I believe I will be affected in some way by this loss for the rest of my life. As I get older, I will have new insights into what this death means to me. My loved one will continue to be a part of my life and influence me until the day I die.
I believe I am being changed by this process. I see life differently. Some things that were once important to me aren't anymore. Some things I used to pay little or no attention to are now important. I think a new me is emerging, so don't be surprised-and don't stand in the way.

Saturday, August 28, 2010

Post Funeral

Last night was Wyatt's funeral. My whole life I've heard the saying "A parent should never have to bury their child". I always agreed, but never really knew. I'm tired of people who want to share some common experience with us so they tell us that they lost their great-grandfather. I'm sorry, but as sad as death is, that is not as sad. I've lost all of my grandparents. It was sad. But it was also the natural order of things. It happened and we all knew it would happen. I cried but I didn't hurt. I didn't feel like life stopped. Heaven was easy to believe in. Babies and children, however, are not supposed to die. Their bodies haven't suffered yet, they don't long for heaven. They still think earth is heaven. They haven't sinned against anyone yet, they haven't abused drugs or alcohol. They are pure and wonderful. This has made it much harder to believe in heaven. As opposed to the suffering of an elderly person, babies are young and vibrant and it's hard to imagine a place better for them than swaddled and loved by their family. The loss of Wyatt has left a hole in our family that will never be filled. I wish it wasn't there, but I can't change that. I can't go back and make him live.
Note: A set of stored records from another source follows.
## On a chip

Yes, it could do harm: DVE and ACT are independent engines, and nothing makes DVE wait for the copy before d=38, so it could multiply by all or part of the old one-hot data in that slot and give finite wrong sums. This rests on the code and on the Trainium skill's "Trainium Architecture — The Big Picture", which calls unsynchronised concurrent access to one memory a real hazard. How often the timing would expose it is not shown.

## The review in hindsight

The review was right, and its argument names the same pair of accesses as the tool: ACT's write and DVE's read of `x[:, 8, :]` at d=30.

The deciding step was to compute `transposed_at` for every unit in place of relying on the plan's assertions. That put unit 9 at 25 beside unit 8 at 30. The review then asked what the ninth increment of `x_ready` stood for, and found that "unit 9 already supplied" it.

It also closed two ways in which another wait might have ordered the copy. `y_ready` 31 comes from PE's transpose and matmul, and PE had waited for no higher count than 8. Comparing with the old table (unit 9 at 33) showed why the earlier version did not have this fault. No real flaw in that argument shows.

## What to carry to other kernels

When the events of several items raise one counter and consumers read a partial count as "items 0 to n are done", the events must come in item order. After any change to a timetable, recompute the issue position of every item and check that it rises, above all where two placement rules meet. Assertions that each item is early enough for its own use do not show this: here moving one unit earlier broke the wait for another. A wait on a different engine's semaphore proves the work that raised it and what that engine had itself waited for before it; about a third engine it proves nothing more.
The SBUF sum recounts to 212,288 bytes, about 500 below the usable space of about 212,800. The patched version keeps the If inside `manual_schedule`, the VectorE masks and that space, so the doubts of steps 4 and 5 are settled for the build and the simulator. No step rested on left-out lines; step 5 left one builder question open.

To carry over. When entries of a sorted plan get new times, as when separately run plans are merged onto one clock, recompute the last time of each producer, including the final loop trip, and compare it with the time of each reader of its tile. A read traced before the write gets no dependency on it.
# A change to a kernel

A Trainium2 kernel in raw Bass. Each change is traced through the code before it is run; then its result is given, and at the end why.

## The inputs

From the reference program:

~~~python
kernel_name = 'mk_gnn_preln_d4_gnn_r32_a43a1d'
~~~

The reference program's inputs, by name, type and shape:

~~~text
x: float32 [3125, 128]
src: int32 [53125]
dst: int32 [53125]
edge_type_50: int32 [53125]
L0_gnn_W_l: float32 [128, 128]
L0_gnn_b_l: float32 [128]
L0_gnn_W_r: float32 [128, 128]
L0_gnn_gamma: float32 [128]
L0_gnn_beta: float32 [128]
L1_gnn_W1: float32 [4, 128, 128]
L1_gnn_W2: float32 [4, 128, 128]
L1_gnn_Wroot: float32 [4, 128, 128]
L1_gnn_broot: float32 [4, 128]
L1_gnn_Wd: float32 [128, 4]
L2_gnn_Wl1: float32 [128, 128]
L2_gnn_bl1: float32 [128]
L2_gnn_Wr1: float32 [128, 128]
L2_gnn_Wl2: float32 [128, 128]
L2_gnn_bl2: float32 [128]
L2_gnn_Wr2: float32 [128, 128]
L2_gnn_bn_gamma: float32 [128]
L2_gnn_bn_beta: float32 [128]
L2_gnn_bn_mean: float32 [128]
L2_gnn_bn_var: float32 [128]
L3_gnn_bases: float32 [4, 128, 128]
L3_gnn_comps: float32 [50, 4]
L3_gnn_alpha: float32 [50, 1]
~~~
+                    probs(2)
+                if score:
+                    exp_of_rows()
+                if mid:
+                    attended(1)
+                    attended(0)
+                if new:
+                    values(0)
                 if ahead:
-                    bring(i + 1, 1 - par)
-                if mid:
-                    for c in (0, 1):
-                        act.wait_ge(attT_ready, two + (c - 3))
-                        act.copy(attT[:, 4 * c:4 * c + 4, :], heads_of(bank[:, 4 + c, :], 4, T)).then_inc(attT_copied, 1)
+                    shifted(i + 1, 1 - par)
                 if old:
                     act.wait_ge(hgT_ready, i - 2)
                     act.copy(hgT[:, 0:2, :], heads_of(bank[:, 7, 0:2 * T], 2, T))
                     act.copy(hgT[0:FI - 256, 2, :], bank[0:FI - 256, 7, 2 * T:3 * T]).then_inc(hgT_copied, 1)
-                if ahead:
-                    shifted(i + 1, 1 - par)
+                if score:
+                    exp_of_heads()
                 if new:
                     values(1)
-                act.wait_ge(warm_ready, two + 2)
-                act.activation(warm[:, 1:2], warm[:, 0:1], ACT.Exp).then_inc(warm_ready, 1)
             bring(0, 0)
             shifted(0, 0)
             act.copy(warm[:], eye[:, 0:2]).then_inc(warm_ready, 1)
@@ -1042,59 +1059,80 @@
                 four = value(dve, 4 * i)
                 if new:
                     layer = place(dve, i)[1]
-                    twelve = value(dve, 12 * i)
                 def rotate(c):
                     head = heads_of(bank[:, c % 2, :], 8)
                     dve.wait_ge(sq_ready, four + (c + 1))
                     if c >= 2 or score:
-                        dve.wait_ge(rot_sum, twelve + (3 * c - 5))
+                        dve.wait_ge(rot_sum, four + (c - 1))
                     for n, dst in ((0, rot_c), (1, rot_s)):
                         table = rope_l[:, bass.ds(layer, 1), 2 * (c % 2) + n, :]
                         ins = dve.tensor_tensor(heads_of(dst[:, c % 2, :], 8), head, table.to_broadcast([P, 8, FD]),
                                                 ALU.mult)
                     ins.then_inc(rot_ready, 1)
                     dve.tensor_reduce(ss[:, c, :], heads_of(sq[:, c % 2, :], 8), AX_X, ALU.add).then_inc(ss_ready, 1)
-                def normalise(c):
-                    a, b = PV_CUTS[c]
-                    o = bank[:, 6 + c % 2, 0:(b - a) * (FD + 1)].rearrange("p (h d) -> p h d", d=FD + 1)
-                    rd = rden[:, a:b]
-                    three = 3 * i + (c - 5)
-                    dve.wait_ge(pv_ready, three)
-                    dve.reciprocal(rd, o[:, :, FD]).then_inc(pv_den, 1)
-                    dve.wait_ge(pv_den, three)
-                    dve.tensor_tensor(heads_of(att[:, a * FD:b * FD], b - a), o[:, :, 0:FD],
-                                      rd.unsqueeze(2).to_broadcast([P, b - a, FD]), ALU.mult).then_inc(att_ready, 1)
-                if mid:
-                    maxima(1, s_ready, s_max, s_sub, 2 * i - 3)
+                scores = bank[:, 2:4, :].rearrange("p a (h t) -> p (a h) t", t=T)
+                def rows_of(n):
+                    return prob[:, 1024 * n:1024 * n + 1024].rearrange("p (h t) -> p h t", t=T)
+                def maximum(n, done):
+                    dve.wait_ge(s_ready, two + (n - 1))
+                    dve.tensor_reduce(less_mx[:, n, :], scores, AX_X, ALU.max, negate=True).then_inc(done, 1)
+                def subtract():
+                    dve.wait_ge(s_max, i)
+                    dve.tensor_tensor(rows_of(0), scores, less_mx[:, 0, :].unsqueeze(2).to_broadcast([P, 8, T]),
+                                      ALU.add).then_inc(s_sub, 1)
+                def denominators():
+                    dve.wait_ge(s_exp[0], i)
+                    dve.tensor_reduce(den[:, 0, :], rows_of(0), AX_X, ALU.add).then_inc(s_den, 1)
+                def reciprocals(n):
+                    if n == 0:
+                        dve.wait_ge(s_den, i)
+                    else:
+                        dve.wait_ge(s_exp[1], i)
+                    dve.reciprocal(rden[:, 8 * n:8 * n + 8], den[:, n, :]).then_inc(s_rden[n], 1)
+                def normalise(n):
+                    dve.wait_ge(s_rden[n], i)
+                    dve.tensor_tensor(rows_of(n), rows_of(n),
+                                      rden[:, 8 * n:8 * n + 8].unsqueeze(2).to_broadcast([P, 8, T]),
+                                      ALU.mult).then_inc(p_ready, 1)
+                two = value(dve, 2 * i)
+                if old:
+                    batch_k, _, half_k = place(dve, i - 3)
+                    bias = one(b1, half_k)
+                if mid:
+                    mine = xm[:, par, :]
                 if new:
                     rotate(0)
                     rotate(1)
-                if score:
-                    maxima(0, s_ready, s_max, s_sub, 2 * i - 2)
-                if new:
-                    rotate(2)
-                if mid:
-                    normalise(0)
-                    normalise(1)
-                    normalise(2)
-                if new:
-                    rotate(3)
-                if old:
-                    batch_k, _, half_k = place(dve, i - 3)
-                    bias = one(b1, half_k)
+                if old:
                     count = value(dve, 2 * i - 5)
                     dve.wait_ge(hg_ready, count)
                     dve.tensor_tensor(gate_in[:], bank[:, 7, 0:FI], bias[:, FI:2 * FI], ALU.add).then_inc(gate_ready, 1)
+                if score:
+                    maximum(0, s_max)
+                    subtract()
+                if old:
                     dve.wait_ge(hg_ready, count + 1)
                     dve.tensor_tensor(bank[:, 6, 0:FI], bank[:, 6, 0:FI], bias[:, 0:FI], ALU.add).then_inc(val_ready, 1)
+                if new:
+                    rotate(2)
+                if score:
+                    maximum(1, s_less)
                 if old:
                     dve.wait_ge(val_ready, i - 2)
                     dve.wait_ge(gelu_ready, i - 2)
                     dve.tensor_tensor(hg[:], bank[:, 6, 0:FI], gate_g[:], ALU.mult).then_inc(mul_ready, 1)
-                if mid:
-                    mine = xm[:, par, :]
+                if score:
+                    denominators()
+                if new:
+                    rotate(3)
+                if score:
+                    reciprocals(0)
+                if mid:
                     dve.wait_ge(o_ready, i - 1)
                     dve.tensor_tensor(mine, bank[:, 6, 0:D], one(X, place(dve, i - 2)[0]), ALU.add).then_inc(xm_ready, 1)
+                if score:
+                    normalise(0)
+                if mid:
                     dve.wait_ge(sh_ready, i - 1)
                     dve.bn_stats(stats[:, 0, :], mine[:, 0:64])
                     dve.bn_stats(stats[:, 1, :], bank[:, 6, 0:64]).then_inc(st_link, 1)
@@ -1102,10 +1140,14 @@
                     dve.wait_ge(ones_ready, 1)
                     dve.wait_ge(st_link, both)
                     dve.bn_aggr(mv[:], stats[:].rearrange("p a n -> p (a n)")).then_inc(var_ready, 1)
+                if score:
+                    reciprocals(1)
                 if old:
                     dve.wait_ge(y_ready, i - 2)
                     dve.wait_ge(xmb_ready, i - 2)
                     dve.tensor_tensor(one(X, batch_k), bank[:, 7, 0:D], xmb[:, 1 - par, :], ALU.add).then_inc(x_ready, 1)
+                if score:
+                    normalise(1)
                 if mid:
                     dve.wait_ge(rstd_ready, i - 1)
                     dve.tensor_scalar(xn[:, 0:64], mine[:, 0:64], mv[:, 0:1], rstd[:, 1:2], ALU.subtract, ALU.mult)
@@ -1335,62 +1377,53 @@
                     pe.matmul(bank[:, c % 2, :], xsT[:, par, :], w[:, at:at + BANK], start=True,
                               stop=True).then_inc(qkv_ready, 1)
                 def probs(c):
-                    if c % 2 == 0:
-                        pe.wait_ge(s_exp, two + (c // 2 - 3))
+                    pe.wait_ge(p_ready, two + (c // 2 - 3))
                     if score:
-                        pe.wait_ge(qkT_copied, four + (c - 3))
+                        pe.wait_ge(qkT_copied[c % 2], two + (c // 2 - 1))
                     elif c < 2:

I'm amazed at the turnout for Wyatt. Many people I had never met from the squadron and our church came to support us and love us. Some of the nurses who got to meet Wyatt in the NICU came. I'm the most amazed at the two couples we met who had lost babies as well. I don't know how they were strong enough to make it through the service, and then come share their stories with us. I find the most comfort right now from others who have survived this.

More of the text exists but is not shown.